After all this waiting and wondering and dreaming... after all this madness, this suffering... nothing could have prepared me for what happened last night. I am such an idiot. A stupid fool. The world has come crushing down on me and everything good inside me is awash with the rain. I have seen Mr. Wrong. And my worst fears were realized. There is another girl, already. It didn't take long and she is beautiful. In fact, she is the opposite of me. Buxom and blonde... outgoing... preppy and pippy. I practically ran to the Ladies room, locked myself in the stall and tried to breathe again. I could barely move except to see my own pale and heartbroken face staring back at me in the mirror. My little waif body curving in on itself as I realized that I would have to be brave. Smile and be merry and pretend that I don't care.

I wanted to hide. I wanted him to look for me, acknowledge me, at least pretend that we are friends. But he barely even spoke to me, except to introduce me to her. Even when I smiled, I smiled to say hi. To say that I'm okay. But nothing. I wanted to hide. To hide from everything underneath my shallow grin. To hide from watchful eyes. The fool for love inside me seeping through my glowing white sweater. Sticking out like a sore thumb, my heart on my sleave.

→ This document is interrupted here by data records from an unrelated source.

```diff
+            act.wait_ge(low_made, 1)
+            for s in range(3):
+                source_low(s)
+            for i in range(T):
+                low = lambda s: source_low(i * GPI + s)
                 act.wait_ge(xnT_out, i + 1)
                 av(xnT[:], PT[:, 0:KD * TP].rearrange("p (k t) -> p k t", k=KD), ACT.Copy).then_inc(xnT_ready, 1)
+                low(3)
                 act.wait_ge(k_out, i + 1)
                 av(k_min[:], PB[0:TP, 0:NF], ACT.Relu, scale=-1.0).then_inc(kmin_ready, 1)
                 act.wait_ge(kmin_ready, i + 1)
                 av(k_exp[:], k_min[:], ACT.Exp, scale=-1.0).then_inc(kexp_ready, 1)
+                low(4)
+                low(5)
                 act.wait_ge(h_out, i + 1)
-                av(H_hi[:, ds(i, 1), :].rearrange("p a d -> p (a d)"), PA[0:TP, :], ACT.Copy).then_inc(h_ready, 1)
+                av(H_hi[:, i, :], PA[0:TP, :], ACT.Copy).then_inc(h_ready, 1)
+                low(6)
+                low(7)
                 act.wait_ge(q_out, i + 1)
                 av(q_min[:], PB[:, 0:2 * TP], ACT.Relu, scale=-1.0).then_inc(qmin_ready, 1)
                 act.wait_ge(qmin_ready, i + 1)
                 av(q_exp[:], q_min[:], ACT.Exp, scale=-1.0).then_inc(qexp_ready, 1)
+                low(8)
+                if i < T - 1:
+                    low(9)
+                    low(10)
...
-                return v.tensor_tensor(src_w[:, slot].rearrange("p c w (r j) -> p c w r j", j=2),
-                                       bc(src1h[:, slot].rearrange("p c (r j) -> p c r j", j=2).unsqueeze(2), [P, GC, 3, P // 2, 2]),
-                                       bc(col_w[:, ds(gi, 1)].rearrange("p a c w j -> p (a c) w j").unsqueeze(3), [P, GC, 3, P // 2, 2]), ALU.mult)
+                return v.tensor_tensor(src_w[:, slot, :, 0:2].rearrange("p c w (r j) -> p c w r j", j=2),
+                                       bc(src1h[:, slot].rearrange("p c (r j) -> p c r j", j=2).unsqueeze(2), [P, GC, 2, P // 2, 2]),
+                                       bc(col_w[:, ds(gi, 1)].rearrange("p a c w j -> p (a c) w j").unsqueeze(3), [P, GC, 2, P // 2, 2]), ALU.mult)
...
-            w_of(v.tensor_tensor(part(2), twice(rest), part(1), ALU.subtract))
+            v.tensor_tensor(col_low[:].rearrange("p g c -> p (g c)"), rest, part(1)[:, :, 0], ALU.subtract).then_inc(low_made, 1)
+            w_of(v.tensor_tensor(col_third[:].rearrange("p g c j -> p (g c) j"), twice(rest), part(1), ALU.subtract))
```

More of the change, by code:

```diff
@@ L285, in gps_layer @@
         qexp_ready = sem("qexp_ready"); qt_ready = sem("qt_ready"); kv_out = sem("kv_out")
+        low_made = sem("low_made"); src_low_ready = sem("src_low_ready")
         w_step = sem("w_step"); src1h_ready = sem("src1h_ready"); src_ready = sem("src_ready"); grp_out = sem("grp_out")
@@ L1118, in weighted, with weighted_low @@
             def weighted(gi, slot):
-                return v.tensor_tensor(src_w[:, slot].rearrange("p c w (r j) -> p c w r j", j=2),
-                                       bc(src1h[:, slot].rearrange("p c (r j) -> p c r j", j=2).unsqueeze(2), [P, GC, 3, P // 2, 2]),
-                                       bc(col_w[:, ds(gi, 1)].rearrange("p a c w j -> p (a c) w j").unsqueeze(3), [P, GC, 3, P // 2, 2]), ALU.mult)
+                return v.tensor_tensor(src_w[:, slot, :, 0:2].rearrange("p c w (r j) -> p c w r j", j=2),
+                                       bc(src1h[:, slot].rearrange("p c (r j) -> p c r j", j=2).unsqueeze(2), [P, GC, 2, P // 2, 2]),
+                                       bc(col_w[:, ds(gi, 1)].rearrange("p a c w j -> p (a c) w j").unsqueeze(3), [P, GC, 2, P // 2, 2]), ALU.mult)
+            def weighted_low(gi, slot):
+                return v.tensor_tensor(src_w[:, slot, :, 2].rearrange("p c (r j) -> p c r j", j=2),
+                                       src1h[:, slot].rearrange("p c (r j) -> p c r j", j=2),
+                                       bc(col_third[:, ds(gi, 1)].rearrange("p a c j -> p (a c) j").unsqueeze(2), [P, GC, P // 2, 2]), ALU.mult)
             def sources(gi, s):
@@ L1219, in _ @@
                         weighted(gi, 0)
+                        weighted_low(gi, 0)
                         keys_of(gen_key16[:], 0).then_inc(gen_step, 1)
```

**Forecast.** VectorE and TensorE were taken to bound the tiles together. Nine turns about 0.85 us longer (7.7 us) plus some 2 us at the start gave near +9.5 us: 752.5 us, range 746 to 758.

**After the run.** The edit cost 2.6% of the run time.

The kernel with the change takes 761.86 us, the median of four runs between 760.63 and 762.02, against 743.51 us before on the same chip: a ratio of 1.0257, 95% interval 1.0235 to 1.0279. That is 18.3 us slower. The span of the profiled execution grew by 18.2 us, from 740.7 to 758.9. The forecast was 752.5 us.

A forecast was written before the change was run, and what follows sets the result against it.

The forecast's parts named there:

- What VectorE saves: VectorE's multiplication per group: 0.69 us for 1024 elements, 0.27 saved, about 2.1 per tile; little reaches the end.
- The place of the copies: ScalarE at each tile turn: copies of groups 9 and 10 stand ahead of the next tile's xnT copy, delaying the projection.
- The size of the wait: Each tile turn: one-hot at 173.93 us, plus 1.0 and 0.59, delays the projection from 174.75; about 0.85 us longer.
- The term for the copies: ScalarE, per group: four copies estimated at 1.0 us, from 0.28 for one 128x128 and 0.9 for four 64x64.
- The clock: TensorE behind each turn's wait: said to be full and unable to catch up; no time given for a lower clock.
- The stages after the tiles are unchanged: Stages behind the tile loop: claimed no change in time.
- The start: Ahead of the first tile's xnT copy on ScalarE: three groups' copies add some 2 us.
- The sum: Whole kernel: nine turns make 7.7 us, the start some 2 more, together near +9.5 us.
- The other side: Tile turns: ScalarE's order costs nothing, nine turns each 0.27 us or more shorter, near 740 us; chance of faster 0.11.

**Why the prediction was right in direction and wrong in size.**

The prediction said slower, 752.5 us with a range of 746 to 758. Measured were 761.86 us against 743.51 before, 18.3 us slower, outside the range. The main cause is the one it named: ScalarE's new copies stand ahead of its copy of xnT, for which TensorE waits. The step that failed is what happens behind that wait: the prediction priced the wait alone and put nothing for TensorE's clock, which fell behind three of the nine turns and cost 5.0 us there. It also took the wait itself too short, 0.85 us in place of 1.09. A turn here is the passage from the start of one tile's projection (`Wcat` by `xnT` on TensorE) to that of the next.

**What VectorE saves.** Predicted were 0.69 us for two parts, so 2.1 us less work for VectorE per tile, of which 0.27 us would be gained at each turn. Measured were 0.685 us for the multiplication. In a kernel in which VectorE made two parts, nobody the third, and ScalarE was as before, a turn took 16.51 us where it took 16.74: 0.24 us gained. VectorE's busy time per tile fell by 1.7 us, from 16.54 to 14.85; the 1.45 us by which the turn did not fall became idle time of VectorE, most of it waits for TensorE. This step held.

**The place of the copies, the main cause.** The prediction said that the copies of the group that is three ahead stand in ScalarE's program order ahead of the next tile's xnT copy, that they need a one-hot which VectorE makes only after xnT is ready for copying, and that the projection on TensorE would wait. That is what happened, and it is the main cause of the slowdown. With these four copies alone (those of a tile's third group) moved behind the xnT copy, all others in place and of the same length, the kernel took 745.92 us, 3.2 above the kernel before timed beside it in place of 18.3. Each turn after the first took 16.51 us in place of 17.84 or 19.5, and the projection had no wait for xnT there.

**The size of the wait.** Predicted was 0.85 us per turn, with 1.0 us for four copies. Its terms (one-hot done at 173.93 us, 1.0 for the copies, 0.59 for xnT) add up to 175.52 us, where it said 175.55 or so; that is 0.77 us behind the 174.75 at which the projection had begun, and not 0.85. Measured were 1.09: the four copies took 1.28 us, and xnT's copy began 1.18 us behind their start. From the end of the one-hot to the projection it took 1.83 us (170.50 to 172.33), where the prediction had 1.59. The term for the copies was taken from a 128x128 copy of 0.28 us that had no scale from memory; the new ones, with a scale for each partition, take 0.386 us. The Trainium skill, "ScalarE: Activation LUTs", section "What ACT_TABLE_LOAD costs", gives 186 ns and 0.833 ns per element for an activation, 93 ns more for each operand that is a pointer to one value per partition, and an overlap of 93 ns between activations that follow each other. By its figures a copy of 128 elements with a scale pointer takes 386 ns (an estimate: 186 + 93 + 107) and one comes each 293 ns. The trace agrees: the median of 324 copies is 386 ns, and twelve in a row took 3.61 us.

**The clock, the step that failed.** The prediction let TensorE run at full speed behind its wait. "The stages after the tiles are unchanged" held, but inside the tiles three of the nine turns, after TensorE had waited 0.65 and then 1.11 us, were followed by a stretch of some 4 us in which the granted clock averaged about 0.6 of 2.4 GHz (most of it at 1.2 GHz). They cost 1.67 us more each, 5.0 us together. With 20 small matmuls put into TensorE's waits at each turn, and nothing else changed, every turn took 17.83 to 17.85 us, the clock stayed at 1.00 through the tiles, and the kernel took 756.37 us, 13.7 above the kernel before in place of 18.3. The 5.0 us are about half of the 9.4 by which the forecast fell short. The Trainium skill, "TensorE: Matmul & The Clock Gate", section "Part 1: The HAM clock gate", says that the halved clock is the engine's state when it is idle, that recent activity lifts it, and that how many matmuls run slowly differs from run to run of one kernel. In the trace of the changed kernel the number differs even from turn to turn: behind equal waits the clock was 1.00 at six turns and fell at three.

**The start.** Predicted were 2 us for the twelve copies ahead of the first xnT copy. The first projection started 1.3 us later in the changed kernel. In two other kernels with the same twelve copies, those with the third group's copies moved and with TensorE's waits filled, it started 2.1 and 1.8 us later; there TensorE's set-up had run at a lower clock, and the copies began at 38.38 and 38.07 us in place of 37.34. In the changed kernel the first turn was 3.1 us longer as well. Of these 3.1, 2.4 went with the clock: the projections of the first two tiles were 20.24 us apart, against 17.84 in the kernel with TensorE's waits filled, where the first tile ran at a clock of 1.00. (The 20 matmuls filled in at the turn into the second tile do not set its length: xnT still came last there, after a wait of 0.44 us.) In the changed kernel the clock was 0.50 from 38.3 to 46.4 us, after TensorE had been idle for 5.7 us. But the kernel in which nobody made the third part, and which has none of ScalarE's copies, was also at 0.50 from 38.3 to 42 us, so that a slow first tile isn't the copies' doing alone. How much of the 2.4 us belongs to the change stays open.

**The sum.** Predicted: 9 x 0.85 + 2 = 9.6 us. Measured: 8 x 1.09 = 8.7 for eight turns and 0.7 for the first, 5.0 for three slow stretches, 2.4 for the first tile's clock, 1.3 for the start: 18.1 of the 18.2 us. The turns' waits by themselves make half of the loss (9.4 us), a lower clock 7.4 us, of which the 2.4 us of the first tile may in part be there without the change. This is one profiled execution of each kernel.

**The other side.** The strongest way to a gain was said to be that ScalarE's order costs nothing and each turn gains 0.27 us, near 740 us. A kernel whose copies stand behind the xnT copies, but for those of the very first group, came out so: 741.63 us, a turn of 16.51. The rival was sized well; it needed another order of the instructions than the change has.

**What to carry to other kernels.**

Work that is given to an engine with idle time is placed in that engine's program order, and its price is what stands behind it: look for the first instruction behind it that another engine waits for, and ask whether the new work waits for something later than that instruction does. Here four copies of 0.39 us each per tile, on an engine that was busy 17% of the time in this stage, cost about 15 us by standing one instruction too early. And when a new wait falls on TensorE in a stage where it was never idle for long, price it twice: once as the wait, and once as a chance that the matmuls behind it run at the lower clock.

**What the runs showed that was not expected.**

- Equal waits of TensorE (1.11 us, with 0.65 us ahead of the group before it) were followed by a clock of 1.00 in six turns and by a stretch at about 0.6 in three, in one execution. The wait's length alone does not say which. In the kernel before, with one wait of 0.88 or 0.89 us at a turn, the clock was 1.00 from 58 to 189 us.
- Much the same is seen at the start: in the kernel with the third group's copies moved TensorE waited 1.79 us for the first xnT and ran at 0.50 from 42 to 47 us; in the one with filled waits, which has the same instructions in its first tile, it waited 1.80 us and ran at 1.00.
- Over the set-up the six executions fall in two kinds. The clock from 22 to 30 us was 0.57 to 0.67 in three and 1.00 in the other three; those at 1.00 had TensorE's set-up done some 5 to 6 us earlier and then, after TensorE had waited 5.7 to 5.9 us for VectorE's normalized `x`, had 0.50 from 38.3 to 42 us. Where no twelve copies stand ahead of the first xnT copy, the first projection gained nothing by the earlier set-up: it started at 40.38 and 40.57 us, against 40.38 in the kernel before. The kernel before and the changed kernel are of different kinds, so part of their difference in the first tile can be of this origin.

A sickness overcame me. I tried to be brave but the churning in my stomach began to overwhelm me. The lights and the sounds and my imagination running wild. His lips upon her neck, his hands upon her breasts, his seductive little voice calling out her name over and over and the world began to spin around me. Round and around, spiralling through me, like a hot knife tearing through me. A faintness threatening to grab hold of me, embarass me... I told them all I was not well. A stomach ache. I had to work the next day. So then I just left. So much for bravery.

Today I am numb again. So numb. Such a stupid fool. Off to work again. Walking all the way. Tears hidden by the rain.